In his own erratic and largely entertaining style, Sansom ruminates on what he calls the showing-off structure and extraordinary language of Auden's poem, especially the meanings packed into phrases like blind skyscrapers and the folded lie. Sansom is also refreshingly blunt about parts of the poem he thinks are weak, like the end, which he dismisses as twinkly (ph). Auden himself eventually disowned the poem; he even tried to change the - we must love one another or die - line, which he came to regard as dishonest. But it was too late. Sansom says that "September 1, 1939" is undoubtedly the most famous example in literary history of a writer attempting to revise his work and of readers refusing to allow it.

And a good thing, too. There's something uncanny about Auden's poem that continues to make it necessary reading in times of crisis. Or, as Sansom neatly puts it, talking specifically about the poem's service during the weeks after September 11, 2001 - it was the right poem in the right place for a wrong time.

Maybe, in our own present "Age Of Anxiety," it's still the right poem. Here's the rest of that first stanza - (reading) waves of anger and fear circulate over the bright and darkened lands of the Earth, obsessing our private lives; the unmentionable odour of death offends the September night.

GROSS: Maureen Corrigan teaches literature at Georgetown University. She reviewed "September 1, 1939" by Ian Sansom.
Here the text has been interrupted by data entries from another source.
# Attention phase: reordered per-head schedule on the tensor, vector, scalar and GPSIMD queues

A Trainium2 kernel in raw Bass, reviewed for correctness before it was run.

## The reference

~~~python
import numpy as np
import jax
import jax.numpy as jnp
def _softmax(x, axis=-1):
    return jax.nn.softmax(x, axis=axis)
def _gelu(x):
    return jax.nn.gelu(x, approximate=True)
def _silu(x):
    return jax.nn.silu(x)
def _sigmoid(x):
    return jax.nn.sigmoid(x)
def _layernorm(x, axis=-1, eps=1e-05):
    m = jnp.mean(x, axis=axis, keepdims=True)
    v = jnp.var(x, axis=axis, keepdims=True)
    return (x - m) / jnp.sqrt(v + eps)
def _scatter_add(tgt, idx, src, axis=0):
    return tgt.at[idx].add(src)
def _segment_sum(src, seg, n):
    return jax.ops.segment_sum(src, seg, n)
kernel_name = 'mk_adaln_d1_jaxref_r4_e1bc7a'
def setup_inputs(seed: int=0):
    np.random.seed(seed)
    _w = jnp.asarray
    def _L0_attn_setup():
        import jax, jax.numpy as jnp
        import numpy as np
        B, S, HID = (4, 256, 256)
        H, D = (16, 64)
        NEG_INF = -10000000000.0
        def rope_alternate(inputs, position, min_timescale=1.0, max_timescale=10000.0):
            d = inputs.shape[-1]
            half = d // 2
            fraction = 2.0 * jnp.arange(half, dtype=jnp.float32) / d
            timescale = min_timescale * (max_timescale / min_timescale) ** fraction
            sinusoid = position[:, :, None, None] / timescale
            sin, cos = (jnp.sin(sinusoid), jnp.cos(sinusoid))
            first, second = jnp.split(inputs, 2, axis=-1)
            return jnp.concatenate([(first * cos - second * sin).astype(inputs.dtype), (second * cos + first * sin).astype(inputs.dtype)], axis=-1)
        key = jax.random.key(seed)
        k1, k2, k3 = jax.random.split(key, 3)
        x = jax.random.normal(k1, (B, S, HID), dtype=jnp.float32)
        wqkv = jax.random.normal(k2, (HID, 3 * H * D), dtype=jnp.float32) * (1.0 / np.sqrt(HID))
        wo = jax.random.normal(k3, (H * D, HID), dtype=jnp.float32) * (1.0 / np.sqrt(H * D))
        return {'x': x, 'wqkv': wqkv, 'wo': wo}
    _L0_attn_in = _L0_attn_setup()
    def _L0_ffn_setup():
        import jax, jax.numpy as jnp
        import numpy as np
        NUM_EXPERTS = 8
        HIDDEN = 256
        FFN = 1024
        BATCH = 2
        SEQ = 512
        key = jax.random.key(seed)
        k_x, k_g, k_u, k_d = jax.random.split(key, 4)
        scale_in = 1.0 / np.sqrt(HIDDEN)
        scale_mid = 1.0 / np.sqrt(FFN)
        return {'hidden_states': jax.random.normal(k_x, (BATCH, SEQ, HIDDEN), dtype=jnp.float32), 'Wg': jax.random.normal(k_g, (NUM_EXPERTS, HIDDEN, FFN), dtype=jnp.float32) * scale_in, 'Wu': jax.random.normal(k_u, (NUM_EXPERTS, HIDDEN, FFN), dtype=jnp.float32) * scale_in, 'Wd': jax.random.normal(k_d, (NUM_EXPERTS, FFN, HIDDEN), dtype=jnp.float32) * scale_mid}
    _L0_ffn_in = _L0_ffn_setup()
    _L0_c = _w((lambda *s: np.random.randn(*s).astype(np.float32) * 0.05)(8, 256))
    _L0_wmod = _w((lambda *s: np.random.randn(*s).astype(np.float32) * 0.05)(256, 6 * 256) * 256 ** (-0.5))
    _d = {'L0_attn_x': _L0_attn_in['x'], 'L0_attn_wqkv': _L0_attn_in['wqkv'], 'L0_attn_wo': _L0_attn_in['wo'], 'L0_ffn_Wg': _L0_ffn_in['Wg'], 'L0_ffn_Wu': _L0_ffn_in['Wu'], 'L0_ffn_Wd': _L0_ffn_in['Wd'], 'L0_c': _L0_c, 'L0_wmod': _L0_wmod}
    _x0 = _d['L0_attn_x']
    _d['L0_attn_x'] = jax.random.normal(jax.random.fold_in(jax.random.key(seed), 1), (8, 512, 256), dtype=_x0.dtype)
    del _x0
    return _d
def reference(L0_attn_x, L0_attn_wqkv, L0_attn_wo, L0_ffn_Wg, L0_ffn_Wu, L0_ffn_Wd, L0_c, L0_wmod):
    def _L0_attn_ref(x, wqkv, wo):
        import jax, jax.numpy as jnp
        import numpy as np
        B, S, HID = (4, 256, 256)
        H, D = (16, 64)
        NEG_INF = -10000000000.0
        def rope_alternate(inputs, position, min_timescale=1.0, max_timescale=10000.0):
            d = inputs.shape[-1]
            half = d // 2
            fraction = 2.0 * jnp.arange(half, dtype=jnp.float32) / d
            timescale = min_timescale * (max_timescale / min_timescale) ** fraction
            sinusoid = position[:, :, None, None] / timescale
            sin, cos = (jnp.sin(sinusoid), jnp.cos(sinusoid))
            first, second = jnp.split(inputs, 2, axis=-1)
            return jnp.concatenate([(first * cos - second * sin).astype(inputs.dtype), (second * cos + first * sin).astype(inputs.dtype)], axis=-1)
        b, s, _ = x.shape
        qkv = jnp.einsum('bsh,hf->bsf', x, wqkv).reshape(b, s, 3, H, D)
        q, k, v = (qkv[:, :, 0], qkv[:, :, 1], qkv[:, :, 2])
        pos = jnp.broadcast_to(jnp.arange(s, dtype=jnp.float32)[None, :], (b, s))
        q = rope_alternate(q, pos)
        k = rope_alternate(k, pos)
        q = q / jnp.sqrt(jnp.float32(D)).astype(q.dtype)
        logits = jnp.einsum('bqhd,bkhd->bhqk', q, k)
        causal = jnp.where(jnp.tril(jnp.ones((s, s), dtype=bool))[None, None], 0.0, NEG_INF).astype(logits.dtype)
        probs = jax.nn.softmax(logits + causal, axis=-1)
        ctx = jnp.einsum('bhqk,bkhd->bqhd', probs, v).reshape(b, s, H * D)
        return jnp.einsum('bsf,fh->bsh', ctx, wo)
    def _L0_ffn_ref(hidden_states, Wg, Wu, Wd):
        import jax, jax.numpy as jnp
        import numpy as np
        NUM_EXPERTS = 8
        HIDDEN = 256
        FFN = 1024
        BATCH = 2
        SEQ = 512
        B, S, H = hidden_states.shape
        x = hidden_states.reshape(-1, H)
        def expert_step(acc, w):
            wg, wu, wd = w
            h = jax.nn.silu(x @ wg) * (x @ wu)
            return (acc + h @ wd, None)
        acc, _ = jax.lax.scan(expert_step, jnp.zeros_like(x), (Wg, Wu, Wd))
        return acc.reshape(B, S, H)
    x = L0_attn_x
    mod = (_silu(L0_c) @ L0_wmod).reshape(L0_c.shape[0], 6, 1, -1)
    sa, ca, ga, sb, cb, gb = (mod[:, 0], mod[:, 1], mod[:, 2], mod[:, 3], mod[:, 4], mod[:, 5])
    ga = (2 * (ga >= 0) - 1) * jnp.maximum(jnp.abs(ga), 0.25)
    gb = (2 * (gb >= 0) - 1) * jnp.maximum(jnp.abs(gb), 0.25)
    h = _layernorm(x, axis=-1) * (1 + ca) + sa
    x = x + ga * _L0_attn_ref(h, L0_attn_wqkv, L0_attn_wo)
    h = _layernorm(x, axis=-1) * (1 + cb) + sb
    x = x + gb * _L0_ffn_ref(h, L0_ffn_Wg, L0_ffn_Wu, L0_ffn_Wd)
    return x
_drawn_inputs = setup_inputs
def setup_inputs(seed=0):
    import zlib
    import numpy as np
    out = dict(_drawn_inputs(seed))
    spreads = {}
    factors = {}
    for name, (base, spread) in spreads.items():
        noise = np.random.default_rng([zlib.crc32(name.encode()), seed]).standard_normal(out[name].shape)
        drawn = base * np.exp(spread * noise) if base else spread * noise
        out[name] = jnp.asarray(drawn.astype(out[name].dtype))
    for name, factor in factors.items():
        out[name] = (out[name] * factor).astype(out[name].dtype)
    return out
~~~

Tomorrow on FRESH AIR, as the formal impeachment inquiry poses the greatest threat yet to the Trump presidency, we'll look at the life and career of Vice President Pence. Our guest will be veteran political reporter Tom LoBianco, who has covered Pence for decades. He's just written a new book called "Piety & Power: Mike Pence And The Taking Of The White House." I hope you'll join us.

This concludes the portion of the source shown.